Question 6 (5*3=15 points) To access data from a typical DRAM, we first have to activate the appropriate row. Assume that this brings an entire page of size 4KB to the row buffer. Then we select a particular column from the row buffer. If subsequent accesses to the DRAM are to the same page, then we can skip the activation step; otherwise, we have to close the current row and precharge the bitlines for the next activation. Another DRAM popular policy is to proactively close a row and precharge the bitlines as soon as an access is over. For this question, assume that it takes 12 cycles to close a row and precharge, 8 cycles to activate a row and 2 cycles to read a column. (a) Complete the following assuming that the DRAM is lightly accessed (accesses are separated by tens of cycles): a. Access time for closed row policy is open new row + column access = 10 b. Access time for open row policy in case of a row buffer hit is column access = 2 c. Access time for open row policy in case of a row buffer miss is close old row + open new row + column access = 22 (b) For what values of the row buffer hit rate, r, would you chose the open row policy if accesses are separated by at least 25 cycles? If 2r + 22 (1-r) < 10 that is if r > 12/20 = 60% (c) How will your answer to part b change if the memory is accessed very heavily (an access to a bank is initiated as soon as the memory bank is not busy)? In this case, the access time for the closed row policy will be 22 since each access will have to wait until the row for the previous access is closed. Hence, the open row policy is always better.

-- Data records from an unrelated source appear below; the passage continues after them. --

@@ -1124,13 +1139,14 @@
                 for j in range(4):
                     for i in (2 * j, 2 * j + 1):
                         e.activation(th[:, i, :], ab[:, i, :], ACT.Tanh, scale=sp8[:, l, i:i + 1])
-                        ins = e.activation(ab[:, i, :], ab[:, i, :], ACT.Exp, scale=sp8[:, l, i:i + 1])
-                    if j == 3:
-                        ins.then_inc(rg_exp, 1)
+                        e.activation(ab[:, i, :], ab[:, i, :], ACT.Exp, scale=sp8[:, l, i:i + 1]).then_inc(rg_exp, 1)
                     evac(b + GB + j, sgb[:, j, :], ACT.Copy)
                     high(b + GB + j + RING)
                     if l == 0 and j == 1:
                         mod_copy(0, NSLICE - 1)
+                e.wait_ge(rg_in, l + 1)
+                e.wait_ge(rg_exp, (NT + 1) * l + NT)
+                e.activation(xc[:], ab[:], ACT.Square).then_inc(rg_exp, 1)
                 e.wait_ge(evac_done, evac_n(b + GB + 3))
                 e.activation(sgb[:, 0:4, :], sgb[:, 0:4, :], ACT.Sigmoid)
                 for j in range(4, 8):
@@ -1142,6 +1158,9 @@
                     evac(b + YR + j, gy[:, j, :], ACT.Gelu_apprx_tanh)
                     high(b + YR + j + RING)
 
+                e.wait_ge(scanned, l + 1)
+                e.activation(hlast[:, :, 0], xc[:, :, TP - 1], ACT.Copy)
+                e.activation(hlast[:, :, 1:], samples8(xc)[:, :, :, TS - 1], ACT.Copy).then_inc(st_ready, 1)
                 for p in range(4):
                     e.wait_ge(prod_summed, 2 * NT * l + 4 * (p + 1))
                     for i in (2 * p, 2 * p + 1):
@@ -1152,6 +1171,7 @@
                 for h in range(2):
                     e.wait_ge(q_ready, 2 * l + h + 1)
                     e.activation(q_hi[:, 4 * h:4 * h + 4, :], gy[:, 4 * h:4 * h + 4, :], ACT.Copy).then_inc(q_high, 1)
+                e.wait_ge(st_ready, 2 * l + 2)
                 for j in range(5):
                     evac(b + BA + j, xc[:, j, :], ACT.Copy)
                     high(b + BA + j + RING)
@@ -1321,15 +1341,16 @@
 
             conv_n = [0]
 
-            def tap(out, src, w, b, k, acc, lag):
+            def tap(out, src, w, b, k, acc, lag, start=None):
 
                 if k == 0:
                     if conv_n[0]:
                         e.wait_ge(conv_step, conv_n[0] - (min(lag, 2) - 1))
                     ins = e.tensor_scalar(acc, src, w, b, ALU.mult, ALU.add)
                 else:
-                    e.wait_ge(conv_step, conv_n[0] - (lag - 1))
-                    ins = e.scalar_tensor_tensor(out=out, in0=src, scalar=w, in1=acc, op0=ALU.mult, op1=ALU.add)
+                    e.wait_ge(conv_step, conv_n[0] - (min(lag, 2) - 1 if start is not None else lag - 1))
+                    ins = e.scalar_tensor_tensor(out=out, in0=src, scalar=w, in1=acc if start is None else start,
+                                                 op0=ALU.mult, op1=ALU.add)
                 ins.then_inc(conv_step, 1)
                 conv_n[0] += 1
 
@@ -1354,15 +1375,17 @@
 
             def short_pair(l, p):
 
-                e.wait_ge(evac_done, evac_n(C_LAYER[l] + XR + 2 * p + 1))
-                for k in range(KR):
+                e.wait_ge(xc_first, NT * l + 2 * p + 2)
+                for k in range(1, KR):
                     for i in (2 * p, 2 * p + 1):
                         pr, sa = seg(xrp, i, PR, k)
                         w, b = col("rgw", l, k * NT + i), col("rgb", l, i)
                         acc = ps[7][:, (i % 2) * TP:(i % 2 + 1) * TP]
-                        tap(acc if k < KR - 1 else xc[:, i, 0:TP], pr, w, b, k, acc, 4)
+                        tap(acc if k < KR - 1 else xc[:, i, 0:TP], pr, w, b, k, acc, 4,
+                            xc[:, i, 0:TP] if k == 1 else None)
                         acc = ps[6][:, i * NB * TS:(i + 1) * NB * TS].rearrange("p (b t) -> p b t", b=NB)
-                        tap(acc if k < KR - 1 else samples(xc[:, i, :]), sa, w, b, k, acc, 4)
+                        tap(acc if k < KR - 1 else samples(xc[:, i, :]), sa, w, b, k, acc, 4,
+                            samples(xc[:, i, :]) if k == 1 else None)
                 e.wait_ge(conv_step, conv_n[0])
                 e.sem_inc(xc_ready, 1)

Question 7 (6+6+3=15 points): Consider the multiplication of two 100x100 matrices on a system with a 64KB fully associative cache and 32B blocks (4 words, each 8 bytes). Answer the following assuming row-wise allocation and noting that 100*100*8 80KB is needed to store a 100 x 100 matrix. (a) When executing the following code for (i = 0 ; i < 100 ; i++) for (j = 0 ; j < 100 ; j ++) { r = 0; for (k = 0; k < 100; k++) r = r + A[i][k]*B[k][j]; C[i][j] = r; }; the average miss rate when accessing the elements of A is 0.25% the average miss rate when accessing the elements of B is 25% (b) When executing the following code, which computes two rows of C in each iteration of the outer loop for (i = 0 ; i < 100 ; i=i+2) for (j = 0 ; j < 100 ; j ++) { r1 = 0 ; r2 = 0 ; for (k = 0; k < 100; k++) { r1 = r1 + A[i][k]*B[k][j]; r2 = r2 + A[i+1][k]*B[k][j]; } C[i][j] = r1; C[i+1][j] = r2; }; the average miss rate when accessing the elements of A is 0.25% the average miss rate when accessing the elements of B is 12.5% (c) It is possible to generalize the code in (b) so that m rows of C are computed in each iteration of the outer loop, where m is one of 4, 5, 10, 20, 25 or 50. What value of m would you use to obtain the lowest average cache miss rate of A and B (you do not have to write the code for that generalization also you may ignore the miss rate for C)? You need to give a good reason for your answer. 800 bytes are needed to store one row of A (or column of B). Hence, the 64KB cache can hold 80 rows/columns of A/B. Hence, I would use m = 25 since it is the largest value such that the cache can hold m rows of A and m column of B. This will keep the average miss rate of A at 0.25% and reduce the miss rate for B by a factor of 25 (to 25% / 25 = 1%).